The only plausible example of racist activity is a campaign to keep students in a minority district in Long Island from transferring to schools in white districts. Here, too, the case is unclear. The parent group explicitly disavowed racial motives and underscored the violence, crime, and drugs among the target students. Uncharitable, yes, and possibly racist, but if this affair is the best evidence for white conspiracy . . .
Ambiguous facts are no sticking point, however, when the moral poles are so set. Indignation, not evidence, fuels Kozol’s interpretations, and whenever a white suburbanite (not to mention a conservative) pops up, his spite leaks through. When minority kids start the day chanting, “If it is to be, it’s up to me,”
politically conservative white people visiting these schools often seem to be almost too gratified to hear black and Hispanic children speaking in these terms. If it’s up to “them,” the message seems to be, it isn’t up to “us.”
While progressive reformers are rightly indignant, across the aisle stand “some very angry and impatient education figures such as William Bennett.” Because George Bush’s education program allows students in failing schools to transfer only to other schools within the same district, not to white schools in other districts, it is nothing more than “a bit of teasing rhetoric.”
Today’s education system is fraught with financial, ideological, infrastructural, and labor problems.

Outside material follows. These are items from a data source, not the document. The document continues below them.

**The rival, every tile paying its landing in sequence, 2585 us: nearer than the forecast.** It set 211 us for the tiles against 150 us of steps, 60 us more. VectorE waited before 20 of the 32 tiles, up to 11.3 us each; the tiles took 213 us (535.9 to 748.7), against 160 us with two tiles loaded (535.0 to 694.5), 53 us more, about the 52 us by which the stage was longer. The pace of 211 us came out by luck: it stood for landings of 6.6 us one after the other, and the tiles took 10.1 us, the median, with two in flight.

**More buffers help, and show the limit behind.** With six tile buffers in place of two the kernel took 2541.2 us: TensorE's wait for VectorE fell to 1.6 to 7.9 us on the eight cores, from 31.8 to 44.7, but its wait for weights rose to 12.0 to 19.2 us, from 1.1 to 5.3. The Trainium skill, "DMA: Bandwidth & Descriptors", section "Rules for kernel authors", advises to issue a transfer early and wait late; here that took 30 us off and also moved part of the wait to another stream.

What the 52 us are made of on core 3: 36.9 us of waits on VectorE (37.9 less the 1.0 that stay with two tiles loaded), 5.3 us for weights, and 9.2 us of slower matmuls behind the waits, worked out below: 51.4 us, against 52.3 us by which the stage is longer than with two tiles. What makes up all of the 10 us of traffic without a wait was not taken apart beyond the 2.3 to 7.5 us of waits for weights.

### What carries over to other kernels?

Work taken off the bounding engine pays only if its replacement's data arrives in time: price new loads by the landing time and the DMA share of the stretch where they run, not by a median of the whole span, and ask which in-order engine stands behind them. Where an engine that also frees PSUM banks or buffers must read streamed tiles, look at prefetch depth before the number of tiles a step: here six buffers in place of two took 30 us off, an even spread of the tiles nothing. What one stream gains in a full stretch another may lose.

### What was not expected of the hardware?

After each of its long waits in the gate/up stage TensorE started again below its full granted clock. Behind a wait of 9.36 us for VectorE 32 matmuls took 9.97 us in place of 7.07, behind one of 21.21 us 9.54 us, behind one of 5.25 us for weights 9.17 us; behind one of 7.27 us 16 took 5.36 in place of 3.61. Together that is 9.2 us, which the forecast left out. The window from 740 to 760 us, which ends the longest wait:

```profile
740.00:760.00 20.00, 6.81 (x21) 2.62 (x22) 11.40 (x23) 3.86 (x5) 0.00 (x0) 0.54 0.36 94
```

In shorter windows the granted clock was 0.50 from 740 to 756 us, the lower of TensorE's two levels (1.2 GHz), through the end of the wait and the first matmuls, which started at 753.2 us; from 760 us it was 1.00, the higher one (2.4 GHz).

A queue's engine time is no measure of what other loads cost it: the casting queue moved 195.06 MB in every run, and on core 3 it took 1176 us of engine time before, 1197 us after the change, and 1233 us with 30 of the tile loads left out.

Kozol wraps every example in the worst construction, and he allows no conservatives or suburban whites to step up and defend themselves. Indeed, it appears that Kozol has never sat down with one of them to hear their side. Instead, The Shame of the Nation presents one figure after another to echo the imputations. A fifteen-year-old Harlem student tells Kozol that “people in New York” would be “relieved” if she and her friends went away, or just died. Columbia education professor Thomas Sobol mutters, “I’m aware that I could never prove that race is at the heart of this. . . . But I’ve felt it for so long, and seen it operating for so long, I know it’s true.” Former school chancellor Rudy Crew is convinced that the harsh criticism he received “had been tinged with racial condescension.” Gary Orfield of the Civil Rights Project says that the State of Missouri, “beginning under former Governor John Ashcroft, has opposed the integration program [in St. Louis]. It works, so it will be killed.” Roger Wilkins, now a professor at George Mason University, laments, “When you walk into the centers of white dominance, no matter what you’ve done in life, you feel like an outsider.” Kozol takes this litany of complaints at face value. Indeed, he builds his case on it.
This is the pitfall of a moral passion that hasn’t changed in forty years. Today’s education system is fraught with financial, ideological, infrastructural, and labor problems. Kozol converts them into a drama of oppressors and victims. When the victims speak—Kozol terms the children “pure witnesses”—they bear the force of justice. Privileged whites and conservatives aren’t even granted a good intention. Kozol’s book will no doubt be received as another heartrending exposé. If we want solutions to the deficiencies in our schools, though, partisan resentments and cheap insinuations won’t help.